2 藤永栄子についても、右定年制を適用し、定年延長後の勤務場所及び待遇については、労使協議すること。
以上」
右あっせん案提示後、債務者会社は、組合との交渉に入り、債権者の定年を満五五歳まで延長する、但し債権者を営業部門に配転したうえ、給与は従来よりもその基本給を二〇パーセント減額するとの方針で話合いをすすめていたが、債権者がこれを拒否し、昭和五五年九月六日組合の定期大会でその執行部が交替したこともあって、合意には至らなかった。
5 債務者は、債権者の定年退職日である昭和五五年六月三〇日の経過とともに、債権者を嘱託として扱い、営業課へ配転した。
ところで、嘱託とは、債務者の定年制施行細則によれば、「定年退職後業務上必要であり、従業員が身心健全にして業務に耐え得ると認められたとき」に採用されるもの(第四条)であって、その給与は日給制としその他諸手当等は支給されないことが原則であり、しかもその日給賃金は定年退職期日前三か月の平均賃金の六〇パーセントを基準として算出されるもの(第五条)である。債権者は、従来各月一七万二、三五〇円の給与をうけていたが、同年七月分は一四万八、五〇〇円(二万三、八五〇円減額)、八月分は一三万二、〇〇〇円(四万〇、三五〇円減額)しか支給されず、また、夏期賞与(同年八月九日支払)も二九万六、二二三円となるべきものを一五万〇、九〇〇円(一四万四、三二三円減額)しか支給されなかった(なお、給与は、毎月末締めの翌月一〇日支払である。)。
更に、債務者は、債権者に対して再三にわたり、職制を通じて退職金を受領するよう催告したが、債権者は、これを拒否してきた。
6 債権者は、債権者代理人に対し右紛争の解決方を依頼し、同代理人は、債務者に対し昭和五五年九月二〇日付内容証明郵便で減額分賃金の支払と債権者の地位保全を要求した。
ところが、債権者は、同年一〇月一日債務者会社波多江営業部次長に呼び出され、「昭和五二年八月と九月の広田漁業株式会社(以下広田漁業という。)についての売上元帳のページがないが知らないか。」「外部に何か会社のマイナスになることを吹聴したことはないか。」の二点につき質されたので、売上元帳については知らない旨を、また、債務者会社の不利益となる事実を吹聴したことはない旨答えた。そして債権者は、翌日再び右営業部次長に呼び出され、同次長から、
「(1) 売上元帳のうち、顧客の一人広田漁業に関する昭和五二年八月分と九月分の売上げが記載されたルーフ式ノート一葉を窃取した。

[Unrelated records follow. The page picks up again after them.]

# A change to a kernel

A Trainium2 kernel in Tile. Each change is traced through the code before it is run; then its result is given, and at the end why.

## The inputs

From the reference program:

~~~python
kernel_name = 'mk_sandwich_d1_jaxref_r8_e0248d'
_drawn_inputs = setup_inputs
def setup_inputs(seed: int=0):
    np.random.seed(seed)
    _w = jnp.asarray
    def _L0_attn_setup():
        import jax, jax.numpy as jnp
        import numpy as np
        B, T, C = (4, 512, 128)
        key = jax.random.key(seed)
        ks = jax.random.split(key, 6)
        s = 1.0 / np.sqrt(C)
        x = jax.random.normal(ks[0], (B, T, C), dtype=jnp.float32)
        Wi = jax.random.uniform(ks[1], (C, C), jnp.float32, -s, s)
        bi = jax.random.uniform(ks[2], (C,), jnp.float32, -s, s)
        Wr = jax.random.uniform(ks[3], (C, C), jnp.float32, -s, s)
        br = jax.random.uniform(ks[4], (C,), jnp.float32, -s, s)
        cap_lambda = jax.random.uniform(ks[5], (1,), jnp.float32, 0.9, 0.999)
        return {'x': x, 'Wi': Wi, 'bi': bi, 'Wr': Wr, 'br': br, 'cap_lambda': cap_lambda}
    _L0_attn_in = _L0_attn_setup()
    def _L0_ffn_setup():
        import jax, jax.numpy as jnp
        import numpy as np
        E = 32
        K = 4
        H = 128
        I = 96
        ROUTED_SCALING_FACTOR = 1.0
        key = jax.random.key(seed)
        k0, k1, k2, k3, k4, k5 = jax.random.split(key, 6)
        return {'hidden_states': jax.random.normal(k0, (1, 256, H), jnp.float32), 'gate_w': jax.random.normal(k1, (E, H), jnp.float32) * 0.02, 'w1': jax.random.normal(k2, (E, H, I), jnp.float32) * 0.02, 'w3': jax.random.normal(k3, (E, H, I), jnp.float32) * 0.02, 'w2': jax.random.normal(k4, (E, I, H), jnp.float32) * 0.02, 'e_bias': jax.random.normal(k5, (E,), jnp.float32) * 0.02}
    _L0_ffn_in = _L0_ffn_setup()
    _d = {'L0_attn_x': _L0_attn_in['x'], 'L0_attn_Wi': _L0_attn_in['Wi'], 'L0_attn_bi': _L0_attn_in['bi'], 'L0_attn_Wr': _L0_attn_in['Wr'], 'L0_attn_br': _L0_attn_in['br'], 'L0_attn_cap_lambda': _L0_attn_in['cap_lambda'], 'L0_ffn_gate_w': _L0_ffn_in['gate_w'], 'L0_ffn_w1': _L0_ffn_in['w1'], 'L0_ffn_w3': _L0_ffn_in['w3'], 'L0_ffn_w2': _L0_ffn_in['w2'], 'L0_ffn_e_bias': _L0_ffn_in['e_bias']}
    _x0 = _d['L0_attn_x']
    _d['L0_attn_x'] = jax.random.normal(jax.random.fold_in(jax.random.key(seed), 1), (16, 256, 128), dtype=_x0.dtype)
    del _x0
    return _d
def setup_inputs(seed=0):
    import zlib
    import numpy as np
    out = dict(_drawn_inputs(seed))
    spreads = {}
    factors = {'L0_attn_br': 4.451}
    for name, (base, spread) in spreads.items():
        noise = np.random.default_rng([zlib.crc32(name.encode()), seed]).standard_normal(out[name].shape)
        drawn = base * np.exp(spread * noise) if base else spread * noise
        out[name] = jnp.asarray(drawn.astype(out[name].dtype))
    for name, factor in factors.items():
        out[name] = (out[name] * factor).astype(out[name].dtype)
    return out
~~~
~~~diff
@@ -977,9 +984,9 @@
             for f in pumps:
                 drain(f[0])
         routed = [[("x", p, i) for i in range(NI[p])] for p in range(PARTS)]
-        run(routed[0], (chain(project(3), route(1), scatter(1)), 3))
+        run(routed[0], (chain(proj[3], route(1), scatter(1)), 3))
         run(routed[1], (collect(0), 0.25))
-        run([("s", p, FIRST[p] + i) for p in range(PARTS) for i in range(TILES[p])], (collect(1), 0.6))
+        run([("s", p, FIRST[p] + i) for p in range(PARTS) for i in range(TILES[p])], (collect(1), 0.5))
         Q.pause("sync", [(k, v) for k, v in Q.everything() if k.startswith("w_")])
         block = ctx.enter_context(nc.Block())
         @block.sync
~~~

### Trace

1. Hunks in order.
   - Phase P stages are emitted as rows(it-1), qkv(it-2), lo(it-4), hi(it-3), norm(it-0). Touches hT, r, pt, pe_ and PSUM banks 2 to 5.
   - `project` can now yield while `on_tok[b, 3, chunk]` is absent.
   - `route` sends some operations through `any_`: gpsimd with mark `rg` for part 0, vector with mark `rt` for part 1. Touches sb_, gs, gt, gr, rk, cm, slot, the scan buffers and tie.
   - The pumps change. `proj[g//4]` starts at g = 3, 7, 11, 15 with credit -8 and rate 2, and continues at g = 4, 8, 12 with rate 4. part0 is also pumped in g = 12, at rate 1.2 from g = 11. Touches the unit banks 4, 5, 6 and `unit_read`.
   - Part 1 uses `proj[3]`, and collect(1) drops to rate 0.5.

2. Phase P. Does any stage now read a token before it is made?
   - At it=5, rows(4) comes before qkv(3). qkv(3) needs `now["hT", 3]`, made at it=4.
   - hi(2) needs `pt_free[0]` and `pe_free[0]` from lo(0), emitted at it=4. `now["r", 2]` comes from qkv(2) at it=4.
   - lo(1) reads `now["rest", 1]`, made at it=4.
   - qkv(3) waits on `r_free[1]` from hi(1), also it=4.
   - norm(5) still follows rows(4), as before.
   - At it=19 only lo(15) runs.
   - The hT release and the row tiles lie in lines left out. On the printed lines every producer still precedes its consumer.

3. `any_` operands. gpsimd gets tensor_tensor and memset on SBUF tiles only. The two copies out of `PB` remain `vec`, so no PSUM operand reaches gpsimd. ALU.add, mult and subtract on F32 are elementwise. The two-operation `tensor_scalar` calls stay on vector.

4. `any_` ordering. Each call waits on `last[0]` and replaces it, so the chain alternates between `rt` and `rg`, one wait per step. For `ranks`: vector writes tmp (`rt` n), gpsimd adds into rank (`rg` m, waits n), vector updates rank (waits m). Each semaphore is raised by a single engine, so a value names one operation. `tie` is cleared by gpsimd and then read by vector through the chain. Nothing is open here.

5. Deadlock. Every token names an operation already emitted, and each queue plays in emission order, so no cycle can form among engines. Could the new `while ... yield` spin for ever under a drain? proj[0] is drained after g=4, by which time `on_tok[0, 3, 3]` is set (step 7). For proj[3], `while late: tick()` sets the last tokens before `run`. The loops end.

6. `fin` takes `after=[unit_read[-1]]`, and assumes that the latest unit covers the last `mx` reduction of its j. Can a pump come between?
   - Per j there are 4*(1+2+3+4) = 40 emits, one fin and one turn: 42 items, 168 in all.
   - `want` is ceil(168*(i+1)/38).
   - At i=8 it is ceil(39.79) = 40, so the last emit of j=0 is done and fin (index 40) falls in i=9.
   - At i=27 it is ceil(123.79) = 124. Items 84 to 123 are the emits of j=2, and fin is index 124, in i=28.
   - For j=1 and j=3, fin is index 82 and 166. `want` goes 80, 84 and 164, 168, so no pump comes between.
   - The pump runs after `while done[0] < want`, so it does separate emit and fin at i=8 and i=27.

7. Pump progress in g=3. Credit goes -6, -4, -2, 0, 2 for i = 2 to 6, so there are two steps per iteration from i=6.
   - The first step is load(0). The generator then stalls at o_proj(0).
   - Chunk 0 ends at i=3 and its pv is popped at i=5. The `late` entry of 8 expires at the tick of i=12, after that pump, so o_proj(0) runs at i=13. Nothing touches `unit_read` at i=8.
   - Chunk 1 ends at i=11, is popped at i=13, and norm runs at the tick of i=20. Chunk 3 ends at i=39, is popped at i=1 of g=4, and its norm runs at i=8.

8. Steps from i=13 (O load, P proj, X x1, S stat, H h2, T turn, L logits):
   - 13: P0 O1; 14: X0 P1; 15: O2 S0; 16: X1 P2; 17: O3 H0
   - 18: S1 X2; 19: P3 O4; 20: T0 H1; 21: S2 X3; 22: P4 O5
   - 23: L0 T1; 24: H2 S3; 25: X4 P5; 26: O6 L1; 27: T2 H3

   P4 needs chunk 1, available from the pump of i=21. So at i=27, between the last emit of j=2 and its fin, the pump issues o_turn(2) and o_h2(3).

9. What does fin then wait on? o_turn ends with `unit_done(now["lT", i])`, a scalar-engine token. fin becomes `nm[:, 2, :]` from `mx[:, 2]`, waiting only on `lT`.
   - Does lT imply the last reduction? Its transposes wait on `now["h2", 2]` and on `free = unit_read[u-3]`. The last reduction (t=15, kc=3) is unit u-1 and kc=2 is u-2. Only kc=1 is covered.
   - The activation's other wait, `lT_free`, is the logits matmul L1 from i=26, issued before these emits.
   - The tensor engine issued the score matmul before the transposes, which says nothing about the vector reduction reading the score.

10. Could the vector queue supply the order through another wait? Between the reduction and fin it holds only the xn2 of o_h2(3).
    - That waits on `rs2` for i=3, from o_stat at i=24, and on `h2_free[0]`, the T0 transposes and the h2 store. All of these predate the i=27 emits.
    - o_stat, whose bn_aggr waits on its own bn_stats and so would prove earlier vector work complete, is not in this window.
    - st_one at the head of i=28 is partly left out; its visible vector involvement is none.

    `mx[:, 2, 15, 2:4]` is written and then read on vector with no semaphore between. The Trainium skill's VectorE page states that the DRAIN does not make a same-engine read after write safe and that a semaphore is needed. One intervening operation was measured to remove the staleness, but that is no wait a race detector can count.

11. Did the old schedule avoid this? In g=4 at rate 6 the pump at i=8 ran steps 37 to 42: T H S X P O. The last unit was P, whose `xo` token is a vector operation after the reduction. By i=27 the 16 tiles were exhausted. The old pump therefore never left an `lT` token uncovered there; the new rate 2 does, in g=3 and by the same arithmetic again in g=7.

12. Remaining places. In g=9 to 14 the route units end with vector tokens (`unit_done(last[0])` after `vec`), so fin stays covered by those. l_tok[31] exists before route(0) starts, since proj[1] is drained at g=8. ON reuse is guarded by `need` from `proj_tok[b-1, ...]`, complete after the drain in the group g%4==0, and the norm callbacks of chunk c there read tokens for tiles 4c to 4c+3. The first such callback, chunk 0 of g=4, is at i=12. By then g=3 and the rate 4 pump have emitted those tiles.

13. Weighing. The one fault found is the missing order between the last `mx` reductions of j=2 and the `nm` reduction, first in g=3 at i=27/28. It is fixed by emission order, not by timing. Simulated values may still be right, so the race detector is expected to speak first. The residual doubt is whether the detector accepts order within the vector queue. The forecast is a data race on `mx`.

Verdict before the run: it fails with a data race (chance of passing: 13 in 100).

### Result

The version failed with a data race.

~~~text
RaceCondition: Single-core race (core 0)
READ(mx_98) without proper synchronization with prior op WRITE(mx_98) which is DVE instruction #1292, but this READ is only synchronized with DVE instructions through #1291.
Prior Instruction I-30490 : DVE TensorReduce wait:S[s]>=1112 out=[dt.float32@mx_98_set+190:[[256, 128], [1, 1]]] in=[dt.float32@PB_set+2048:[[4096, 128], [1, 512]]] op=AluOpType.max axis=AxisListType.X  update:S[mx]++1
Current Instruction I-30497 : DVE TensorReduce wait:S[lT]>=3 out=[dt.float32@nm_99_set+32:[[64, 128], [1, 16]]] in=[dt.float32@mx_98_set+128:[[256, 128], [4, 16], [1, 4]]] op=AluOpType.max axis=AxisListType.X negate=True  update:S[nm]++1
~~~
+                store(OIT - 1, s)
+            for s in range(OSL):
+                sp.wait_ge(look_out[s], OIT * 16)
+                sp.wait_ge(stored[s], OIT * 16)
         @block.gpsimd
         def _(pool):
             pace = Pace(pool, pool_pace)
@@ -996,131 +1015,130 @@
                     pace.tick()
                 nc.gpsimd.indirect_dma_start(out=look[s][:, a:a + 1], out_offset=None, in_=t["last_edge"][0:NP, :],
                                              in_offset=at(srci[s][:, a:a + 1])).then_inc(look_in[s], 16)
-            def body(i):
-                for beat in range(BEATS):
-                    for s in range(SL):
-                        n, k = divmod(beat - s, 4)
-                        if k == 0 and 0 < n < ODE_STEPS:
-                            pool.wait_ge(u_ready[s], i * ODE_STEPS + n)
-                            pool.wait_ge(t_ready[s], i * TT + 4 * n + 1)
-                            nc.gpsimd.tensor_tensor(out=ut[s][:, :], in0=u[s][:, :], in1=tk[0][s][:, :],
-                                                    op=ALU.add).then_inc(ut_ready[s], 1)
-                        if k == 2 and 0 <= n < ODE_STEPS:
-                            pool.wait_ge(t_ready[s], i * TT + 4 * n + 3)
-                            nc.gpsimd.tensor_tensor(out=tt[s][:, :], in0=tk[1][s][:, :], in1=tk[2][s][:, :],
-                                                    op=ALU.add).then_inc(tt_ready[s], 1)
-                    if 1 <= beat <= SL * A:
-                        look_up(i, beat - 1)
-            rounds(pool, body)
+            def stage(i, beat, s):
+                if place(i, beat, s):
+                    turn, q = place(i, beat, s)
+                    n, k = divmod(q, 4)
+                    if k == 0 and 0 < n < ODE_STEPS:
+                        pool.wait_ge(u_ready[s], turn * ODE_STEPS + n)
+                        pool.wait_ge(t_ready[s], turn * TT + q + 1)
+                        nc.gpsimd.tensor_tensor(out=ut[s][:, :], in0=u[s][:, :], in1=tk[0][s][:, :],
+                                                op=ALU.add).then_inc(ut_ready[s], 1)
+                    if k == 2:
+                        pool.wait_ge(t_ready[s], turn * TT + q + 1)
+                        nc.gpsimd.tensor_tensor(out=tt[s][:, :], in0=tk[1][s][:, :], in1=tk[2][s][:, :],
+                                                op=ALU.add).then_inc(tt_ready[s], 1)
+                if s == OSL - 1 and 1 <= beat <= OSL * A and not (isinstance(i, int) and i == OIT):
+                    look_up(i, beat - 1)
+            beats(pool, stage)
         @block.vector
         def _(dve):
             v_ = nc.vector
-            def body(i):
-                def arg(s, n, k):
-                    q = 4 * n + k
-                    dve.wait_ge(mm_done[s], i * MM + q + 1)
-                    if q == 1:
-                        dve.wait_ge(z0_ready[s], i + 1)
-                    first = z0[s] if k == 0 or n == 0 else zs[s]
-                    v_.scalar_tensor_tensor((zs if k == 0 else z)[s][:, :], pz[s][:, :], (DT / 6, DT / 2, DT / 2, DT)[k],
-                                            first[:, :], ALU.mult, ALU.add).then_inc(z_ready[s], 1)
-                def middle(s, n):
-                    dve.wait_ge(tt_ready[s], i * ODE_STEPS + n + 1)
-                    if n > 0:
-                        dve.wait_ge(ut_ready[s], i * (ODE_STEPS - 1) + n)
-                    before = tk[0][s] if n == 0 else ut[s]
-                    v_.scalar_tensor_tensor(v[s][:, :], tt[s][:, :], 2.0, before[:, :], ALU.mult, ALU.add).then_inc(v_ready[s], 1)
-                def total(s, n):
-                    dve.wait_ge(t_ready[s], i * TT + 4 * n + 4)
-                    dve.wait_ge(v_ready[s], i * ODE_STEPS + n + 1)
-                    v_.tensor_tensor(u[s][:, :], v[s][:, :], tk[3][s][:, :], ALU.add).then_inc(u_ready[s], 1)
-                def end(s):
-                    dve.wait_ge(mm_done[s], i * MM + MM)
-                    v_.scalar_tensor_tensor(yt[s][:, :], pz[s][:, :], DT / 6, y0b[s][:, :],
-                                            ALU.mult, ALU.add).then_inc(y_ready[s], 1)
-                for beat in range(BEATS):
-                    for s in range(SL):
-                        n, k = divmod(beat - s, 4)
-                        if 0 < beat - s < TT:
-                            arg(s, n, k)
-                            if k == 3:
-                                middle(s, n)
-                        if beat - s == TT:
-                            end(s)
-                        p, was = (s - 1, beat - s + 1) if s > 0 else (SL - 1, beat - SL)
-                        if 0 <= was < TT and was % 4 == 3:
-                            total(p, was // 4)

(2) 債務者にその事実がないにもかかわらず、あたかも不正経理があったかのごとく会社内外に吹聴し、債務者会社の信用を失わせる行為をした。」
との事実を理由に、債権者を同日付で懲戒解雇する旨通告された。
そして、債務者は、改めて同日付書留内容証明郵便でもって債権者に対し、債権者の右行為は懲戒解雇事由を定めた労働協約一六条二号「従業員が会社の諸規定、命令に違反したとき」、同三号「従業員が故意又は重過失により、会社の体面又は重大な不利益を及ぼしたとき」、及び就業規則五六条九号「従業員が許可を受けずして会社の物品を持ち出そうとしたとき、故意又は重大な過失によって建物工作物その他の物品を破損したり紛失したとき、故意又は重大な過失によって会社に損害を与えたとき、でその情が重いとき」に該当するとして、懲戒解雇する旨の通告をした。
三 そこで先ず、債務者主張の抗弁事実(懲戒解雇理由)につき検討する。
本件疎明資料によれば、次の事実が疎明される。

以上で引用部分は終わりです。